◆ THE PROBLEM: In the records below, find the line containing "to the end |". Restate it and all the lines after it exactly, and omit the rest.

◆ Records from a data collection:
---+---

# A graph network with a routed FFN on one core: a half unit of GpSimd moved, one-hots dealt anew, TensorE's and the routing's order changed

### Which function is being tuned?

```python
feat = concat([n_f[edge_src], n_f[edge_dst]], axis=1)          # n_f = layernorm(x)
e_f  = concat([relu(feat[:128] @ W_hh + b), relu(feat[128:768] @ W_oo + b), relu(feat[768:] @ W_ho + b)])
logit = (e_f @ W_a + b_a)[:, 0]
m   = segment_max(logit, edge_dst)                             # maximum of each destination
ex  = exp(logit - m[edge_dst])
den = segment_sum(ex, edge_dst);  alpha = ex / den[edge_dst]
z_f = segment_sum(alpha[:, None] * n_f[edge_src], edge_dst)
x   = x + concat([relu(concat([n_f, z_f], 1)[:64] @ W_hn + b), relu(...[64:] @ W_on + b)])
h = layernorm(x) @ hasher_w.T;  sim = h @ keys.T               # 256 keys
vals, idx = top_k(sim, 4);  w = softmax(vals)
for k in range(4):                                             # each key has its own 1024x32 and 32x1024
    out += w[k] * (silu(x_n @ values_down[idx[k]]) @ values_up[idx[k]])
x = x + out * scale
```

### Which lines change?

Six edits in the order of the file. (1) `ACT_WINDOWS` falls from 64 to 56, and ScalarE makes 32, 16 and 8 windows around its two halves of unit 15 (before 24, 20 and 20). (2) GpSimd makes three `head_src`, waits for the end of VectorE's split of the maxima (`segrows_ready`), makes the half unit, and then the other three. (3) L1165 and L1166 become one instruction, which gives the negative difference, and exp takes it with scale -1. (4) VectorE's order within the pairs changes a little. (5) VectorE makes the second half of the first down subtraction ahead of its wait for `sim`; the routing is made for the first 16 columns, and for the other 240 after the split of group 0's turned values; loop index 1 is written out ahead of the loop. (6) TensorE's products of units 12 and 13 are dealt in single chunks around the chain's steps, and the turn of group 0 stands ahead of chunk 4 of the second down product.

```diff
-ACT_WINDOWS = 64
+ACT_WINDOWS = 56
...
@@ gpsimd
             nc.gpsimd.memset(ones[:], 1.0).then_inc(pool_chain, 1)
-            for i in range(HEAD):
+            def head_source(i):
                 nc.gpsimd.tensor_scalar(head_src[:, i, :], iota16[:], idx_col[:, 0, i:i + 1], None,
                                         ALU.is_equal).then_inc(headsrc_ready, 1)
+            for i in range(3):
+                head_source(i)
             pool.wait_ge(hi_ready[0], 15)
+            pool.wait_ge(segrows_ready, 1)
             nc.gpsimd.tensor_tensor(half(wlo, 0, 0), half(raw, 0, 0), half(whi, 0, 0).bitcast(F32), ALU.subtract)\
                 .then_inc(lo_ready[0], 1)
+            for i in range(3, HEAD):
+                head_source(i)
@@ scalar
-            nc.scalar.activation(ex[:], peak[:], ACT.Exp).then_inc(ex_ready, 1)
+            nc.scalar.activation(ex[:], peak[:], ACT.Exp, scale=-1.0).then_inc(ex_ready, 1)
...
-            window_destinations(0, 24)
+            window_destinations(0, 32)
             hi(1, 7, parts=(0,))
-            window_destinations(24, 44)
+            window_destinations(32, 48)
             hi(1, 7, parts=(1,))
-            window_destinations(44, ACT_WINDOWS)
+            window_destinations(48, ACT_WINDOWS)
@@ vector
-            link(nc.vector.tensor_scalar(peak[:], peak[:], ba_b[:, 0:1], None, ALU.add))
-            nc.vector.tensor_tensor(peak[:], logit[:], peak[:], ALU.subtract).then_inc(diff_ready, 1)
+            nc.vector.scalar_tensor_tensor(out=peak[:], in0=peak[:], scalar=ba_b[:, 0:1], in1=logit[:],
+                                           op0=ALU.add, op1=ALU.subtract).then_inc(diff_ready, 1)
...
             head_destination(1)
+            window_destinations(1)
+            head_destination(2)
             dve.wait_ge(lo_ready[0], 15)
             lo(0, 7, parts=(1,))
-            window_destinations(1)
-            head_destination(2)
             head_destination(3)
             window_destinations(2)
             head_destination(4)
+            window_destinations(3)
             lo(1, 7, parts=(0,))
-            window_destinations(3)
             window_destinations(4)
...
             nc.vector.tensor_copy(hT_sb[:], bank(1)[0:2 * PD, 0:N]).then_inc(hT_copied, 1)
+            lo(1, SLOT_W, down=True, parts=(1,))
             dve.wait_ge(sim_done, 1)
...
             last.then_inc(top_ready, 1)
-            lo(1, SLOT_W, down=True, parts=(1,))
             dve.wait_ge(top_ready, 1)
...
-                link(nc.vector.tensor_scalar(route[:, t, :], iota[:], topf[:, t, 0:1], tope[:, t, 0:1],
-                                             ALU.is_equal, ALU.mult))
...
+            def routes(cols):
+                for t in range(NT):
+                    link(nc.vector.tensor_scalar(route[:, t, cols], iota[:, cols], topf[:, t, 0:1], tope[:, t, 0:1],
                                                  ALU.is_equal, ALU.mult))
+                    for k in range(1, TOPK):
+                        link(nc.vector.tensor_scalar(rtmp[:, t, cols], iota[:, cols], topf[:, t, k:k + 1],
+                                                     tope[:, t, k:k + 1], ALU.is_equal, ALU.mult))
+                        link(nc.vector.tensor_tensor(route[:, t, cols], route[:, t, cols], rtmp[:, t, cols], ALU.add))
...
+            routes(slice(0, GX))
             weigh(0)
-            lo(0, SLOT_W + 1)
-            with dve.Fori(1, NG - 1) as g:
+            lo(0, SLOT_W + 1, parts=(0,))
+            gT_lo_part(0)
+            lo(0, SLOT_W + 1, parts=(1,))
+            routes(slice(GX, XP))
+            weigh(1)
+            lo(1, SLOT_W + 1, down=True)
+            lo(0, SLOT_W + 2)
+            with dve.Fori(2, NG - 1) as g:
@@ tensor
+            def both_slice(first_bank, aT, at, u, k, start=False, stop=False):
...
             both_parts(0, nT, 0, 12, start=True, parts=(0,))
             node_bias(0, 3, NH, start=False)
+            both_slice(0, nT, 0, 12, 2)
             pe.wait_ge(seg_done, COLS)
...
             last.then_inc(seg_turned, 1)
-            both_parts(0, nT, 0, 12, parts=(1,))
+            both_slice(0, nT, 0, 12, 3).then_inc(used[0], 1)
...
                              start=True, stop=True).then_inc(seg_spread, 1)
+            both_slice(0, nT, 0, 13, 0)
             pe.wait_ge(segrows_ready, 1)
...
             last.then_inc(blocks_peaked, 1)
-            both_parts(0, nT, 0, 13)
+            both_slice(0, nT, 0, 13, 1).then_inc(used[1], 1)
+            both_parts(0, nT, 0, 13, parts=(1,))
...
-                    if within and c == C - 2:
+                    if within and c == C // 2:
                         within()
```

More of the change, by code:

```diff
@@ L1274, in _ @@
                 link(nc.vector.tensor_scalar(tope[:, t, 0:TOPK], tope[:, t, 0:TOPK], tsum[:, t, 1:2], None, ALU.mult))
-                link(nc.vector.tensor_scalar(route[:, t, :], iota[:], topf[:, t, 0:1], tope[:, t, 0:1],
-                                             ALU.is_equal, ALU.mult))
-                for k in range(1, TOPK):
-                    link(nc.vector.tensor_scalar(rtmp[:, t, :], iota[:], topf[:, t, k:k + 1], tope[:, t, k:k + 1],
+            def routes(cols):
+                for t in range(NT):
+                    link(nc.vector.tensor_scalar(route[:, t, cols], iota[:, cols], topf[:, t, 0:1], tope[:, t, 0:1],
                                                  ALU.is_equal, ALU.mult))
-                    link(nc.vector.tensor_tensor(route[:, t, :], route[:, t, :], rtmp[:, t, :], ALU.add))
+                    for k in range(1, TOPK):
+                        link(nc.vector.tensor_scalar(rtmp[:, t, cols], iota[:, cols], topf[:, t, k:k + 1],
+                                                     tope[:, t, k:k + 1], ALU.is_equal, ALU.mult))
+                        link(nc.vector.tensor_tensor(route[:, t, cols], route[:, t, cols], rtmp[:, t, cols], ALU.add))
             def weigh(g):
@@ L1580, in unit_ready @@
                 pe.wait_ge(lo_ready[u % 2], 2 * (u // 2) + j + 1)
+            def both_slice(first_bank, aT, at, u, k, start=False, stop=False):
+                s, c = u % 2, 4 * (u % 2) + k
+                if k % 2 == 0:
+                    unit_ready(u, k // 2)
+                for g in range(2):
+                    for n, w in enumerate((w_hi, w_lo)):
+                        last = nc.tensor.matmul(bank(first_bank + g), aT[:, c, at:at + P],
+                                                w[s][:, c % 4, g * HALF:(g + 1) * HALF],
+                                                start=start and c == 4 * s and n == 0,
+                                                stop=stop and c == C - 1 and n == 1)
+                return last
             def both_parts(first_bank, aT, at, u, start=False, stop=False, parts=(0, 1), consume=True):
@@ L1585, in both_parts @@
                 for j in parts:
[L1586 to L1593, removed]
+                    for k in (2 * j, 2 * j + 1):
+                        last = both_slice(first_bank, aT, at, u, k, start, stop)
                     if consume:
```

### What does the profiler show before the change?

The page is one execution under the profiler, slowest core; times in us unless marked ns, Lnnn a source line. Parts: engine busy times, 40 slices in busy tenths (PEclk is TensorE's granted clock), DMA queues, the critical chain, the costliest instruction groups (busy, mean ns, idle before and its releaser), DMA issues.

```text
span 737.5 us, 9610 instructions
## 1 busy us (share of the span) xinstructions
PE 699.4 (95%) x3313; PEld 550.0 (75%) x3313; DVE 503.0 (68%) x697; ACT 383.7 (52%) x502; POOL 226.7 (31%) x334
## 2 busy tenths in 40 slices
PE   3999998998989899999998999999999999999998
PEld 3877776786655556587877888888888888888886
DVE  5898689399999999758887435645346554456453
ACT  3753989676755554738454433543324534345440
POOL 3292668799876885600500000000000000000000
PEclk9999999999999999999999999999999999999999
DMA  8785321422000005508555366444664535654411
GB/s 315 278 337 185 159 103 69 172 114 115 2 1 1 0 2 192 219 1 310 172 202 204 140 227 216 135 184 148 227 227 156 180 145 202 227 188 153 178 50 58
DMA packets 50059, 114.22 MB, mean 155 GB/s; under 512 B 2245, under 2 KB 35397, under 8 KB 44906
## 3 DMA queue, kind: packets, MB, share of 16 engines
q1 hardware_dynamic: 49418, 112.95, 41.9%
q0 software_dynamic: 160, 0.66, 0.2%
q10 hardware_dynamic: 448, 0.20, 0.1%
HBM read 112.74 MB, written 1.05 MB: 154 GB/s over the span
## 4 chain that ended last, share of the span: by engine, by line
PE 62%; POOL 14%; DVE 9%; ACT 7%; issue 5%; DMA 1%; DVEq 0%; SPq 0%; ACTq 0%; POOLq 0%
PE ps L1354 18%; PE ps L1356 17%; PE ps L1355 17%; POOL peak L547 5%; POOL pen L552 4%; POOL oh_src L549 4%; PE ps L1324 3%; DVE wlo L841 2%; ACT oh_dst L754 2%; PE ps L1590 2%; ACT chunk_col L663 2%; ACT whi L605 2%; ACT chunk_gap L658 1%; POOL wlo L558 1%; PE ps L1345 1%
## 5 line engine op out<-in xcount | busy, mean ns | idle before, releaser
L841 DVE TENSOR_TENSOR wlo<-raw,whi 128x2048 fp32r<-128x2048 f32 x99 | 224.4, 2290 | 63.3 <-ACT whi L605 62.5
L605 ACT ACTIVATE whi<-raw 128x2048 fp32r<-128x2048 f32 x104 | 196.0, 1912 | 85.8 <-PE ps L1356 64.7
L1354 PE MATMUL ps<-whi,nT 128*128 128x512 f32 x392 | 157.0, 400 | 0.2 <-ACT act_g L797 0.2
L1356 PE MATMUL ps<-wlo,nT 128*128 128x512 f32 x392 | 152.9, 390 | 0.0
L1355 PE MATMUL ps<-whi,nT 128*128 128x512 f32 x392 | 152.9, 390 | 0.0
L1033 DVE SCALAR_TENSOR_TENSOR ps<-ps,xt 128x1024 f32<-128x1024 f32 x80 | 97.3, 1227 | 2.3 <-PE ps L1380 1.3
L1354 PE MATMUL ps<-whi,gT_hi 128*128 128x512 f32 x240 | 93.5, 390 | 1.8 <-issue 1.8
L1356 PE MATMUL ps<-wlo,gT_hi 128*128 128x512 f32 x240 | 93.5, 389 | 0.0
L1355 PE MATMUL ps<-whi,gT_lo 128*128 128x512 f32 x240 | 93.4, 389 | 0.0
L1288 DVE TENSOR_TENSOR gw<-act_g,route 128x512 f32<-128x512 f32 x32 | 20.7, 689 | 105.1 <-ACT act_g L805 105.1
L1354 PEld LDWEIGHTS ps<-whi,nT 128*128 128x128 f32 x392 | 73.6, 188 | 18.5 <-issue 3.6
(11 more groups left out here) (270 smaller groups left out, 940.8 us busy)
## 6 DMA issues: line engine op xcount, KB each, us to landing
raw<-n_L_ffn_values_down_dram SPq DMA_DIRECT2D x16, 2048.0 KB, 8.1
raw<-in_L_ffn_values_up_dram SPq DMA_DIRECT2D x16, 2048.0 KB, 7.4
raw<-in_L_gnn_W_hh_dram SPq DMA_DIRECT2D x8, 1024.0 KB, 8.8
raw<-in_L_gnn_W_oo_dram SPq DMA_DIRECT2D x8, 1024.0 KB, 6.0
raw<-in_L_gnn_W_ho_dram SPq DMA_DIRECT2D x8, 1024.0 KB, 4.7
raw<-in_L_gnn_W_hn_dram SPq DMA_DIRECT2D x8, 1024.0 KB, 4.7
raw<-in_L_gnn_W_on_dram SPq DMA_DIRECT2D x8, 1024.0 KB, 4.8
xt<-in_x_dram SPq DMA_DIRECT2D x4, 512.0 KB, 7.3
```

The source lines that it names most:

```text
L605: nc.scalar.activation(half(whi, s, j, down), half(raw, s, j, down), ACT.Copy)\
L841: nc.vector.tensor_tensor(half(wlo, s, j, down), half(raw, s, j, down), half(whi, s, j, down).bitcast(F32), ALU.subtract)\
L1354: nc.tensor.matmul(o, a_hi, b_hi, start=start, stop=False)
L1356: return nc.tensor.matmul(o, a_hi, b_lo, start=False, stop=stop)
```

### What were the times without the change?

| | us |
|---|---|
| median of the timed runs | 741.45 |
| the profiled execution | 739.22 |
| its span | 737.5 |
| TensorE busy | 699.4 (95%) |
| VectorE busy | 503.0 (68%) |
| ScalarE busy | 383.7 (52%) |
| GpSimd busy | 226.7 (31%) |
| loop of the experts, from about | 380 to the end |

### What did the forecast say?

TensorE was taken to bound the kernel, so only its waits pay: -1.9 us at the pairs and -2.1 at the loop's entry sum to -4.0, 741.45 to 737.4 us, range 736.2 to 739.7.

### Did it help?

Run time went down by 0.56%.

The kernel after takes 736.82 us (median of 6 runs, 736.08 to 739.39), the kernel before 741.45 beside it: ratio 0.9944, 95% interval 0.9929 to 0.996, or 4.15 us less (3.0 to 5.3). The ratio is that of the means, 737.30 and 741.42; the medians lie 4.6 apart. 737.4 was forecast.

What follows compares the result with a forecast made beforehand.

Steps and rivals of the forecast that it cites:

---+---

◆ RESPONSE TO THE TASK:
| loop of the experts, from about | 380 to the end |

### What did the forecast say?

TensorE was taken to bound the kernel, so only its waits pay: -1.9 us at the pairs and -2.1 at the loop's entry sum to -4.0, 741.45 to 737.4 us, range 736.2 to 739.7.

### Did it help?

Run time went down by 0.56%.

The kernel after takes 736.82 us (median of 6 runs, 736.08 to 739.39), the kernel before 741.45 beside it: ratio 0.9944, 95% interval 0.9929 to 0.996, or 4.15 us less (3.0 to 5.3). The ratio is that of the means, 737.30 and 741.42; the medians lie 4.6 apart. 737.4 was forecast.

What follows compares the result with a forecast made beforehand.

Steps and rivals of the forecast that it cites:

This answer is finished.